There are thousands of Medicare Advantage plans available nationwide and typically 35+ in a typical urban county, so there are still meaningful differences across plan options.

Another area where we are seeing Medicare Advantage plans invest are ancillary benefits.

While these have traditionally included benefits like dental, vision, and hearing, many plans are expanding these benefits to cover options like fitness memberships, a quarterly over-the-counter allowance, meals or grocery credits, and even transportation to and from the doctor’s office.

Finally, we are seeing a large number of Medicare Advantage carriers start to offer more plans focused on the specific needs of veterans.

For context. veterans often receive their prescription drugs via their VA benefits so these Veteran-focused Medicare Advantage plans often do not include Part D Drug coverage.

Many of these plans that do not include a Part D Drug plan invest that money in other benefits, sometimes including a partial “give-back” of consumers’ Part B premiums rebated each month.

Medigap has medical underwriting for people who want to change coverage. How much do you think that affects the Medigap market?

In the majority of states, consumers who want to change Medicare supplements must undergo medical underwriting and answer health questions.

The sad reality is that many people won’t pass, particularly if they have certain chronic health conditions, recently had a serious medical procedure, or take certain prescriptions.

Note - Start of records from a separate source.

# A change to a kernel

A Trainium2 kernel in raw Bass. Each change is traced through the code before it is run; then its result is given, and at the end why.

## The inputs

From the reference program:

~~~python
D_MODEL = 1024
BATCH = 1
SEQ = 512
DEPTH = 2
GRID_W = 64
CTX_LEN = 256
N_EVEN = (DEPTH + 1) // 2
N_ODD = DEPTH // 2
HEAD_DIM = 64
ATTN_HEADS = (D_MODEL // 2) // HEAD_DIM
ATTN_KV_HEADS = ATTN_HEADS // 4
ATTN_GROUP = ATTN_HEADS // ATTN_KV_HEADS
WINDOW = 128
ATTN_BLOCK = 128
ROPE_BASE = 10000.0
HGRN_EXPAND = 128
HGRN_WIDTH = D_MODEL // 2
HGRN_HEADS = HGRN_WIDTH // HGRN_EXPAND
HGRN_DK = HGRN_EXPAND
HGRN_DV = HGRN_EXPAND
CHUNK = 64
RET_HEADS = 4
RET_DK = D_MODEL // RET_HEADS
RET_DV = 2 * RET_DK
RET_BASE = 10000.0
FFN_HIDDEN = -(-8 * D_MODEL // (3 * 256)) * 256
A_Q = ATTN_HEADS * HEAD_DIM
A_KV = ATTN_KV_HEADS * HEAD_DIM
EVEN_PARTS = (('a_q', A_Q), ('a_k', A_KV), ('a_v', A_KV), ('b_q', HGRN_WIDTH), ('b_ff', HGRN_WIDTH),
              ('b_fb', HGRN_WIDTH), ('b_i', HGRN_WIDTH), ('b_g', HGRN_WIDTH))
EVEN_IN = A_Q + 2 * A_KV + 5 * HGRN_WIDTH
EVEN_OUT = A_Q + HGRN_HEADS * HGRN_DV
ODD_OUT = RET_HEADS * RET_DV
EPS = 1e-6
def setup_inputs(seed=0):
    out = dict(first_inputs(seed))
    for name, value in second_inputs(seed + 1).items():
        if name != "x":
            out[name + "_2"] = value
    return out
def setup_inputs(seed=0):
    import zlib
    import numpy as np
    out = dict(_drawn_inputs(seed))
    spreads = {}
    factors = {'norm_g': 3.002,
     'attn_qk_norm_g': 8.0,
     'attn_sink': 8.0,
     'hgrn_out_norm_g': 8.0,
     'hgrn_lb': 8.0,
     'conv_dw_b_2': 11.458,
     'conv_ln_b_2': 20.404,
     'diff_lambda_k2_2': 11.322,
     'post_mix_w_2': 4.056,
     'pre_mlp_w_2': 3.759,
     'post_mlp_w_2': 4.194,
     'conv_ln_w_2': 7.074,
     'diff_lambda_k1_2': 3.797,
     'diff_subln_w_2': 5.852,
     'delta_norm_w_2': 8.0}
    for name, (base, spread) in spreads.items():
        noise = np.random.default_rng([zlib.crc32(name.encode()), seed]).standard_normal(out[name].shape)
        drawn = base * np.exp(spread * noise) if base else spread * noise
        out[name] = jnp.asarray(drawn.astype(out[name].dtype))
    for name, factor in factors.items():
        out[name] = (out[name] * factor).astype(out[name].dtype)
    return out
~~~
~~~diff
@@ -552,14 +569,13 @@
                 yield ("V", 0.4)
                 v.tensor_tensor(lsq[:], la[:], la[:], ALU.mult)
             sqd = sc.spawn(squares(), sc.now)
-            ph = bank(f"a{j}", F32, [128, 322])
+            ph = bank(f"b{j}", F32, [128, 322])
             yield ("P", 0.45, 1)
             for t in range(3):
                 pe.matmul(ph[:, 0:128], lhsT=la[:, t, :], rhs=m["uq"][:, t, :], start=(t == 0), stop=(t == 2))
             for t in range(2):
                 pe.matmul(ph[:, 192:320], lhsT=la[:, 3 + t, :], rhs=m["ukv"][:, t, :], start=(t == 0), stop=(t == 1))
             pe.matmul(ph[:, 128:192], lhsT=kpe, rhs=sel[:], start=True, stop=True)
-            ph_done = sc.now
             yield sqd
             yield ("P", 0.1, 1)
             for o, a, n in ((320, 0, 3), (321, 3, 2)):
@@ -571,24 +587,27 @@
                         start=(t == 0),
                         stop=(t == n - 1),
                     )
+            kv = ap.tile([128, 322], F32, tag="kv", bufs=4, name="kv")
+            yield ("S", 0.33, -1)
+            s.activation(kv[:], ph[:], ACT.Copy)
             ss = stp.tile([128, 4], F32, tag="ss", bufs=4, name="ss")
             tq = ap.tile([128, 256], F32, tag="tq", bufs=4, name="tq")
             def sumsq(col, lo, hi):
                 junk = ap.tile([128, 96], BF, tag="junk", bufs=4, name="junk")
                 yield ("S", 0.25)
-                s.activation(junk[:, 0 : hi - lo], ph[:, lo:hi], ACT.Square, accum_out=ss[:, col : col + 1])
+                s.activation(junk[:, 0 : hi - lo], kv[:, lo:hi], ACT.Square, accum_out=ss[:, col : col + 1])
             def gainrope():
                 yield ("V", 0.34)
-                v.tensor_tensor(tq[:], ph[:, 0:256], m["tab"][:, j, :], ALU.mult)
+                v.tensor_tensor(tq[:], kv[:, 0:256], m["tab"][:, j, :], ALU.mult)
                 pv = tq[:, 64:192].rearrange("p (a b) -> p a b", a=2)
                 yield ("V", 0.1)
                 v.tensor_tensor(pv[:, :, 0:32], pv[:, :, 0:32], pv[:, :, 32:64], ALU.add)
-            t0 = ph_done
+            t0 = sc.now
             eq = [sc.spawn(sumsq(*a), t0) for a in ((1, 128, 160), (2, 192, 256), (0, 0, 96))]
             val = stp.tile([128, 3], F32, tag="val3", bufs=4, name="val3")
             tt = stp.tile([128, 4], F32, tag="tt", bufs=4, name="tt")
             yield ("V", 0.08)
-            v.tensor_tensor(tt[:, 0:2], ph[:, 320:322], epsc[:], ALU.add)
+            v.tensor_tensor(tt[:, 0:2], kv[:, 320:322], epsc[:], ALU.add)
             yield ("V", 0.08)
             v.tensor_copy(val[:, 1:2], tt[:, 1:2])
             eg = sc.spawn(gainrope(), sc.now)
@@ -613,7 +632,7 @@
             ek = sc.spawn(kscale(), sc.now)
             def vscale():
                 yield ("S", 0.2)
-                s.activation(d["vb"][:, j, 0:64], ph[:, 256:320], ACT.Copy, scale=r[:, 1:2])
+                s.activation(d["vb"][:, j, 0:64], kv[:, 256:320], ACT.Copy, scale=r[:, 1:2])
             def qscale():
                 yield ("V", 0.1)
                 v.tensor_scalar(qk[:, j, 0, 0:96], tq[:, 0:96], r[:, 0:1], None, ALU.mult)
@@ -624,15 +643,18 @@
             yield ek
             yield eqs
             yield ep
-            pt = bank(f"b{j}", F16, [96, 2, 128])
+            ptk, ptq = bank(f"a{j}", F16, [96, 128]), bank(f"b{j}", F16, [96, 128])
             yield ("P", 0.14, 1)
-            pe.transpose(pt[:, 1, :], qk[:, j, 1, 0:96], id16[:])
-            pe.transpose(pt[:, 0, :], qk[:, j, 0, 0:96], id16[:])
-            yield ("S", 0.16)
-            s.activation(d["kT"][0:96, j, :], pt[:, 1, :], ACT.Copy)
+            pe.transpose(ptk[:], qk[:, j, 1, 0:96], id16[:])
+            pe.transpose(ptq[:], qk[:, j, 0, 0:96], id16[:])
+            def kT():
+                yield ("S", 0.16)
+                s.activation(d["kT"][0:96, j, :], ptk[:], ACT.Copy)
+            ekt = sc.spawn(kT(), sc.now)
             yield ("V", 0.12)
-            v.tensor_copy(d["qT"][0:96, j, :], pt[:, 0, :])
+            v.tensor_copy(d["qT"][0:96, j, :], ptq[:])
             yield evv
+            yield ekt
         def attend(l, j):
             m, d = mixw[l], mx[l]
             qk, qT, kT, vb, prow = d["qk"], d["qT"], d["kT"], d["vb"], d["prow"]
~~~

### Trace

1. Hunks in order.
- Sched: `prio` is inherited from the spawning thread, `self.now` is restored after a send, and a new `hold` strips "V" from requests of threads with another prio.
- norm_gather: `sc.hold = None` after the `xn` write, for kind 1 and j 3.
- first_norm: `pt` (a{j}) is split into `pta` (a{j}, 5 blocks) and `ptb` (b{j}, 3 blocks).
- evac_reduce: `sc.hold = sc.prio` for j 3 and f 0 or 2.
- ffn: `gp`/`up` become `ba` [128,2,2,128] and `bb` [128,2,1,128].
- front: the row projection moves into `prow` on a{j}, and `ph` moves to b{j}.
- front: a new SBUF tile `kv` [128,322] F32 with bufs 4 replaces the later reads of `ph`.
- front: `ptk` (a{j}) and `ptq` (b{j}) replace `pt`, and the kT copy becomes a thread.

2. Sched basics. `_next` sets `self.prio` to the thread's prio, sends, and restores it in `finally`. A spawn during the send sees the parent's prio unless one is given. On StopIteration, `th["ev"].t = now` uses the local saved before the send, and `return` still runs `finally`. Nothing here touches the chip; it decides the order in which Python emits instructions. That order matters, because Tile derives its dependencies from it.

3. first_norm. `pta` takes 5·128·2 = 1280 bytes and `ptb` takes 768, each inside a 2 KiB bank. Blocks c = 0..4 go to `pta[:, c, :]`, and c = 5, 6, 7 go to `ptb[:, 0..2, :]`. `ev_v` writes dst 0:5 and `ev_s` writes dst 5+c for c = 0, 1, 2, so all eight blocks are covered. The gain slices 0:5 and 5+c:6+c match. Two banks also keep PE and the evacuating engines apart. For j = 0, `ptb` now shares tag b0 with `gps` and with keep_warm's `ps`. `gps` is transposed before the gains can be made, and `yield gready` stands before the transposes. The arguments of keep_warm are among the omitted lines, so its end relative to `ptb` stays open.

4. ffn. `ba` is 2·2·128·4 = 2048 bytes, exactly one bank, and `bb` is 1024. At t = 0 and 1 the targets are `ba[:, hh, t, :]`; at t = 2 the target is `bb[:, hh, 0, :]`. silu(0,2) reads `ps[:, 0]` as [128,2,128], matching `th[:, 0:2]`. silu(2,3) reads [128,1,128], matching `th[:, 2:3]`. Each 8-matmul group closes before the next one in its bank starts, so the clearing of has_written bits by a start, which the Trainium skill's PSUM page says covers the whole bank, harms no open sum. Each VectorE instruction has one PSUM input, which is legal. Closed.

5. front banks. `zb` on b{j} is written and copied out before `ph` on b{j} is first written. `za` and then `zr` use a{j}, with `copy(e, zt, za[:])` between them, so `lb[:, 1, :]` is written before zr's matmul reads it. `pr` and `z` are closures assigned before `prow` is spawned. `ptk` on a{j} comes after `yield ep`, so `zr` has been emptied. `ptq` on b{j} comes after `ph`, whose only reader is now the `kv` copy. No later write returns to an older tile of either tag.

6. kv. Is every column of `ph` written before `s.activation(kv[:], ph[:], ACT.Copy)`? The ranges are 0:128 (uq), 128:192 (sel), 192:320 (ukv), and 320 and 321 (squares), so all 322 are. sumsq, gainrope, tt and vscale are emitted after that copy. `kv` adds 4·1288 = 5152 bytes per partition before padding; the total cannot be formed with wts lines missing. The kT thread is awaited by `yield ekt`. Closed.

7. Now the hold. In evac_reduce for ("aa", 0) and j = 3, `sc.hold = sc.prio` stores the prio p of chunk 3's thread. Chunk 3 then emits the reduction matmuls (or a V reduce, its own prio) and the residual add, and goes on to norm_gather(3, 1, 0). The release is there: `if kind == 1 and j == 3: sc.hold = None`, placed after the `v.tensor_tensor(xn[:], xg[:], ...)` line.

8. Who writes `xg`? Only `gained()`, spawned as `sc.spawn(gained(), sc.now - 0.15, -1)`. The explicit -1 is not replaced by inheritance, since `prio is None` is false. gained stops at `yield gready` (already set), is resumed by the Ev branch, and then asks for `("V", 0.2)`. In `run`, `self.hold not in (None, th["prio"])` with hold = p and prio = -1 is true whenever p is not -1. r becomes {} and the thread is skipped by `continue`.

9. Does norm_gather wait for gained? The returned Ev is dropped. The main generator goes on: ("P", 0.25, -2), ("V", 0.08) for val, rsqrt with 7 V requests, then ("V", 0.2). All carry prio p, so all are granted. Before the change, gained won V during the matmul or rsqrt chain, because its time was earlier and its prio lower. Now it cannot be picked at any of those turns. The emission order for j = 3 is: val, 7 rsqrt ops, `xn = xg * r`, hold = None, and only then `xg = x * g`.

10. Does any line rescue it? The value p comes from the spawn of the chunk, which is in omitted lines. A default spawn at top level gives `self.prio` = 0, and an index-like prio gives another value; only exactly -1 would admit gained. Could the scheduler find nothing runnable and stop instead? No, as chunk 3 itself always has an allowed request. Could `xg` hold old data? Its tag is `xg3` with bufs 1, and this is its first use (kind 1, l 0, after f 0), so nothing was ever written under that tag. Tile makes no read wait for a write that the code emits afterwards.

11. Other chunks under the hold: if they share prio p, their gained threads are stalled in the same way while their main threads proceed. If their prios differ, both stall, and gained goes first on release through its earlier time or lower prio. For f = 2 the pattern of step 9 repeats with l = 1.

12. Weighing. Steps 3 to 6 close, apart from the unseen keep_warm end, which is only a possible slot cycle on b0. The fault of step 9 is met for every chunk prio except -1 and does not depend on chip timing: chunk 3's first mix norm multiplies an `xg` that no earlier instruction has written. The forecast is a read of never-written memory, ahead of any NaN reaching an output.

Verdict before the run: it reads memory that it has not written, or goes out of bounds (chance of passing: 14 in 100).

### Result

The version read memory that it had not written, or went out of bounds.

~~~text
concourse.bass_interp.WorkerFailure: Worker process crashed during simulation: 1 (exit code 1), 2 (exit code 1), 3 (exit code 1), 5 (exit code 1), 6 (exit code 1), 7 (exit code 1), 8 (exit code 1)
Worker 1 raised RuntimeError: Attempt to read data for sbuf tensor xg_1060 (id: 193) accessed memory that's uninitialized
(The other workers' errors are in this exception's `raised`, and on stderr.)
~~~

The good news is that every American is eligible to get a Medicare supplement plan — with no underwriting requirements — if they sign up during their first six months of Part B coverage.

At Chapter, we have a saying we use with our clients: “Marry your Medigap plan. Date your prescription drug plan.” The underwriting requirement for Medigap doesn’t apply for prescription drug coverage, which can be changed every year during the annual enrollment period.

And while the underwriting requirement does make it harder to change Medigap plans, it also contributes to more affordable premiums for people with those plans. As a result, there is not tremendously strong interest in changing the Medigap underwriting rules. However, each state has discretion here.

For example, in New York and Connecticut, Medicare-eligible consumers can change their Medicare supplement plan year-round, and underwriting is never required. The result is that Medicare supplement premiums are at least 2.5 times higher in New York for a 65-year-old, relative to identical coverage in a state like Tennessee.